Adapting the manipulated variables of industrial processes on line in order to seek optimal operation forms the focus of this work. For optimizing the steady-state of a nonlinear dynamic system, one approach therein, termed the extremum seeking, transforms the optimization problem into a problem of controlling the gradient to zero. In the first part of the talk, several algorithms available for this class of problems will be reviewed and a simple algorithm using a local static approximation of the system to achieve an extremum seeking control will be proposed.

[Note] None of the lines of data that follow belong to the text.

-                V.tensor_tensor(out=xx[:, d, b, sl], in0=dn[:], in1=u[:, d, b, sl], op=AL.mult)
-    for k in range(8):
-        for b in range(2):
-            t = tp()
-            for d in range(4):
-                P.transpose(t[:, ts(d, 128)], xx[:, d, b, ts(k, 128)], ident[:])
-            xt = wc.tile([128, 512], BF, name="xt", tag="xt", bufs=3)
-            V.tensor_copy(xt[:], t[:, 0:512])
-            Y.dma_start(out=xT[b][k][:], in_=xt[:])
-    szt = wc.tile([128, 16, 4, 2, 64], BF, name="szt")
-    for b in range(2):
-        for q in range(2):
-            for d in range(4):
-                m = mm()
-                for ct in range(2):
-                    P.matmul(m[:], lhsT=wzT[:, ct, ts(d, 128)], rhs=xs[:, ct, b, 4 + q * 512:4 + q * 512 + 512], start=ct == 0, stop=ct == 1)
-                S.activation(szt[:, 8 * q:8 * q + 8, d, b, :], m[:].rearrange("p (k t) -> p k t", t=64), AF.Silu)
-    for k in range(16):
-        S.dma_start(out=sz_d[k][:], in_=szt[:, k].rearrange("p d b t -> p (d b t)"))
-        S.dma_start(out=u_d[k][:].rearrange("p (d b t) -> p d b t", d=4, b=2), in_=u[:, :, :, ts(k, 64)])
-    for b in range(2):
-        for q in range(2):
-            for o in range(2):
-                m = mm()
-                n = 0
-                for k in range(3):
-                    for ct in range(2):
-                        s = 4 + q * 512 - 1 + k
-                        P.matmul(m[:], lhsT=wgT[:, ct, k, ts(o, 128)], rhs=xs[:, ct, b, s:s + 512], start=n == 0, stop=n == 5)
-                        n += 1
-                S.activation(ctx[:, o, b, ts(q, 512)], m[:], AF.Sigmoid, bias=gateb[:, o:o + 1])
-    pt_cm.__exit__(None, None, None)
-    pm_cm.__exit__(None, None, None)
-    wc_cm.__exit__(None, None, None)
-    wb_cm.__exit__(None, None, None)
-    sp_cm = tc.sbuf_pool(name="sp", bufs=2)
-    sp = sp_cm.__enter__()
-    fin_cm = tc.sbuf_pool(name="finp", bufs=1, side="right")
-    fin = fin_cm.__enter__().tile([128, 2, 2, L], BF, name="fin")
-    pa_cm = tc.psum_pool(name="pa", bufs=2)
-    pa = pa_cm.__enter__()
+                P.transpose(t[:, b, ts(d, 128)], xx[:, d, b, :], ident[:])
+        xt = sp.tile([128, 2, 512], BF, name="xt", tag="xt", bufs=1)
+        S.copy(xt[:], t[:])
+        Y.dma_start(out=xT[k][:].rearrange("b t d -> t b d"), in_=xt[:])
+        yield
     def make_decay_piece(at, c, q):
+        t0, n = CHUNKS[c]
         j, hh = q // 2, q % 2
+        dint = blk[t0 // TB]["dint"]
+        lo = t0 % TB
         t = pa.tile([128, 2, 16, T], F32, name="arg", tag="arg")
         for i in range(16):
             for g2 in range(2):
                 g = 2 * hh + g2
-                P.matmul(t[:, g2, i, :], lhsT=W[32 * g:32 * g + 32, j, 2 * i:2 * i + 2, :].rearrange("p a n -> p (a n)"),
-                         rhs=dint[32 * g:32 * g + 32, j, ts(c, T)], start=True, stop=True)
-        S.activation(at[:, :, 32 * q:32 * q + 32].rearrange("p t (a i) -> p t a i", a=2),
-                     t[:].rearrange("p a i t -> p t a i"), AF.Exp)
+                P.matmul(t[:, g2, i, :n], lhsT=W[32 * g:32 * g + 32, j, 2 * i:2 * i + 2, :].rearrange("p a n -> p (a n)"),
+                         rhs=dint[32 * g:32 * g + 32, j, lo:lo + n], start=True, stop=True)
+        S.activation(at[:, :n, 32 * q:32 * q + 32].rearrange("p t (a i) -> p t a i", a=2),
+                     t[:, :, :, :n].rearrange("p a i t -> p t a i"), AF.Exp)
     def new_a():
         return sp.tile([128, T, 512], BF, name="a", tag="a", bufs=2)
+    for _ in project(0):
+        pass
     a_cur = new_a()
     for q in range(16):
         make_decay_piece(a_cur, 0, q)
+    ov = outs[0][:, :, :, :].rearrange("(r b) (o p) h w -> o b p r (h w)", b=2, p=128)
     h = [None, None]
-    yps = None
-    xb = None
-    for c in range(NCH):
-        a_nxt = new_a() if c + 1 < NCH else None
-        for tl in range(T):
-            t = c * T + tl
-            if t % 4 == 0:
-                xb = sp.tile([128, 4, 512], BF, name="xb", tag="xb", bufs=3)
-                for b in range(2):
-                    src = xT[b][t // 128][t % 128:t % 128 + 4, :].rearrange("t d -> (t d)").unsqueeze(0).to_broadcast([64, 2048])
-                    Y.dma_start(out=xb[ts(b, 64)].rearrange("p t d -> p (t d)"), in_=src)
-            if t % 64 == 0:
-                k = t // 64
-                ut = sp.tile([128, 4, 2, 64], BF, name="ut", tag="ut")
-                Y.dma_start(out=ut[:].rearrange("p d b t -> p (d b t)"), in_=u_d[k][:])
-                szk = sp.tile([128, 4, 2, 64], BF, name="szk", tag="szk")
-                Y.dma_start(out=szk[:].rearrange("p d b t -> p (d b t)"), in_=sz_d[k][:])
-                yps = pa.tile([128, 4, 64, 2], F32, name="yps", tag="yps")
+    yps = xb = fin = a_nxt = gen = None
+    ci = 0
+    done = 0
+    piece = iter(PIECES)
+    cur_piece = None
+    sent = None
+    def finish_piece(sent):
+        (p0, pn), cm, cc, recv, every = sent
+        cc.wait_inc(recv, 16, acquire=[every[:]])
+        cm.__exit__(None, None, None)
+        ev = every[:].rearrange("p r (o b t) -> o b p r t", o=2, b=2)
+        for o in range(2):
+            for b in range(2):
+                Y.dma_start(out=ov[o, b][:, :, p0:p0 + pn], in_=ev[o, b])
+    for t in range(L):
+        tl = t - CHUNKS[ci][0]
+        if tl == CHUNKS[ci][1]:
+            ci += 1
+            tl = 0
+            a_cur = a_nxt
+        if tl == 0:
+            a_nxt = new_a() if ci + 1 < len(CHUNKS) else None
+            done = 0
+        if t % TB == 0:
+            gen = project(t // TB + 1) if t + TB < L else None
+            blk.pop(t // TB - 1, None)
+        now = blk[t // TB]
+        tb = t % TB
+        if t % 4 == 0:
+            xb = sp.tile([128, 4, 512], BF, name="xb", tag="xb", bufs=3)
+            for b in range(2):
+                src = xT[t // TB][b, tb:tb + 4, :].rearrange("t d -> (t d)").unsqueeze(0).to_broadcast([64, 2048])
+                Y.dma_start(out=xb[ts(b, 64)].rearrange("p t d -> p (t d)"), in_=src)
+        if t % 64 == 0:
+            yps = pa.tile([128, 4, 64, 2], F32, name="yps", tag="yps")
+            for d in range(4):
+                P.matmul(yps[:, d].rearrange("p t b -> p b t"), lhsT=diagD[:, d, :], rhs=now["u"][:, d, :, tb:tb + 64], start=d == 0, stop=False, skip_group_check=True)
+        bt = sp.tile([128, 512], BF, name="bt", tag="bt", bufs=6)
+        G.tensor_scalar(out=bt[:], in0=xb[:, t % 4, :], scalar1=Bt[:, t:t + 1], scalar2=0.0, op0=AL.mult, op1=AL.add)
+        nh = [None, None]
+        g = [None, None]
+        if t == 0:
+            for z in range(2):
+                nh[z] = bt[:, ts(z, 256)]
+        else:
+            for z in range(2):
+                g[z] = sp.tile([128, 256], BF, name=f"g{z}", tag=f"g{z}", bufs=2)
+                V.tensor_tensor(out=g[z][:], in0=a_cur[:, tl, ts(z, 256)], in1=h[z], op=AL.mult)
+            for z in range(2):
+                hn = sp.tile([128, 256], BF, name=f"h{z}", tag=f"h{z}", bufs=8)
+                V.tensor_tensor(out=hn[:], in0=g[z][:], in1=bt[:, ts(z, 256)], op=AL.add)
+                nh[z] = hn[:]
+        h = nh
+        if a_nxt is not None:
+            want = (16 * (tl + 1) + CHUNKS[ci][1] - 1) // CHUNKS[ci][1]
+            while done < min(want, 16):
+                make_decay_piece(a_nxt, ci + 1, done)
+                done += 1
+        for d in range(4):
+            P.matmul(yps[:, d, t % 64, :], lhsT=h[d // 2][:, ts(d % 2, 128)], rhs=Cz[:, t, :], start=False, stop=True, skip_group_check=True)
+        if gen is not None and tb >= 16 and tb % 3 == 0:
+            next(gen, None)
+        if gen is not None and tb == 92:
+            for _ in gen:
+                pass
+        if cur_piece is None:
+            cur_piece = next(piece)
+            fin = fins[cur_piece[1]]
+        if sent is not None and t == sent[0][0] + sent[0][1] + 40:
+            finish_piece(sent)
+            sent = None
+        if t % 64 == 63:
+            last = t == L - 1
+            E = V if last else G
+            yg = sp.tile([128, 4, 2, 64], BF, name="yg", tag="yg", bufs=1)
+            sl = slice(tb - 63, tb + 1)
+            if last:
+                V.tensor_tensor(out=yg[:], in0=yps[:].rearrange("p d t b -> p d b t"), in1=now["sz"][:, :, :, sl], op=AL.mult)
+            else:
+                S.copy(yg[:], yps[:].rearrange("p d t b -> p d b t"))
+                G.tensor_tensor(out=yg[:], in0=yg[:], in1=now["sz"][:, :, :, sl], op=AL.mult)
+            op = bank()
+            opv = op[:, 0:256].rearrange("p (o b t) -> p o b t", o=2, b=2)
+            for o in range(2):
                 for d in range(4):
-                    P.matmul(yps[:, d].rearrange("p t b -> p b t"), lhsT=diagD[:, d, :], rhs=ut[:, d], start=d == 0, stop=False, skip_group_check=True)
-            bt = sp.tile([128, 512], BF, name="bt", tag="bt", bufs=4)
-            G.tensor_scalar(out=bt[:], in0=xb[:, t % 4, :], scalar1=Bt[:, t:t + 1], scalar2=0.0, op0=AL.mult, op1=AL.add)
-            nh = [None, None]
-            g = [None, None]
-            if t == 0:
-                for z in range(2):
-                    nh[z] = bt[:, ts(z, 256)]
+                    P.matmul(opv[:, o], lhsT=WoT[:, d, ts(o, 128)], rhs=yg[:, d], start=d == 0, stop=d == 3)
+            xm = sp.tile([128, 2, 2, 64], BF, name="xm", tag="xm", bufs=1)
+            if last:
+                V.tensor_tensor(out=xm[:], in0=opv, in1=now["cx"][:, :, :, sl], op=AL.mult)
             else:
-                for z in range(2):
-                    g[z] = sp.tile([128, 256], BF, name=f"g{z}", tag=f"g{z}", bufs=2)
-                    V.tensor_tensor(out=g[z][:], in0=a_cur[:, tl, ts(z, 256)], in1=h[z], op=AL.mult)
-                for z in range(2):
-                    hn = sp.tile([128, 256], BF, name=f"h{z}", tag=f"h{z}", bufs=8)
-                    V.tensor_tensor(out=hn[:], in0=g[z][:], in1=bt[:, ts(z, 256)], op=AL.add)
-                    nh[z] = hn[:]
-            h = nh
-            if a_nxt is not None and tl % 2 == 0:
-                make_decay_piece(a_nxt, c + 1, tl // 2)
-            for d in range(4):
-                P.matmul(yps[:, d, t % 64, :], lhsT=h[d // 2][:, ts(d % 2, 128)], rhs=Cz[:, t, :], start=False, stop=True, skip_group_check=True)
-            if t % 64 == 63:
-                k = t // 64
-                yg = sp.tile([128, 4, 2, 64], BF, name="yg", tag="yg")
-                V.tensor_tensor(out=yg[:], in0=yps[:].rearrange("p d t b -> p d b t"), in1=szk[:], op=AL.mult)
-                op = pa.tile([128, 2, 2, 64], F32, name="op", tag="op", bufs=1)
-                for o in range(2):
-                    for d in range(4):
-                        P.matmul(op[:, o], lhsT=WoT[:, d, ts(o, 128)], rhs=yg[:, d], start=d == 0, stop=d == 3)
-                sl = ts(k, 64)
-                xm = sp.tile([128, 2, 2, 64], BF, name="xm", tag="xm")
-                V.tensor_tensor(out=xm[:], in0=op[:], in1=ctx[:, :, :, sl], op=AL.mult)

In the second part, we examine in more details the perturbation-based extremum seeking methods. For these methods the crucial problem of gradient estimation is addressed by using input perturbations. The gradient is computed from the correlation between the input and output variations and then pushed to zero. In other words, the perturbation method seeks an operating point (A) that provides zero correlation between the input and output variations at the given frequency. However, what is sought is the steady-state optimum (B) of a nonlinear dynamical system, where the static gain is zero.
Though this approach is widely used, it is shown in the current work that these two operating points (A and B) do not necessarily match. The above methodology can lead to the optimum on the average (A = B) only when the linear transfer function obtained from the nonlinear system at the static optimum is identically zero. Otherwise, the algorithm converges, on the average, to a false solution and the error is proportional to the frequency of excitation. Simulation results on an isothermal continuous stirred tank reactor and a non-isothermal plug flow reactor are used to illustrate the concepts presented in this work.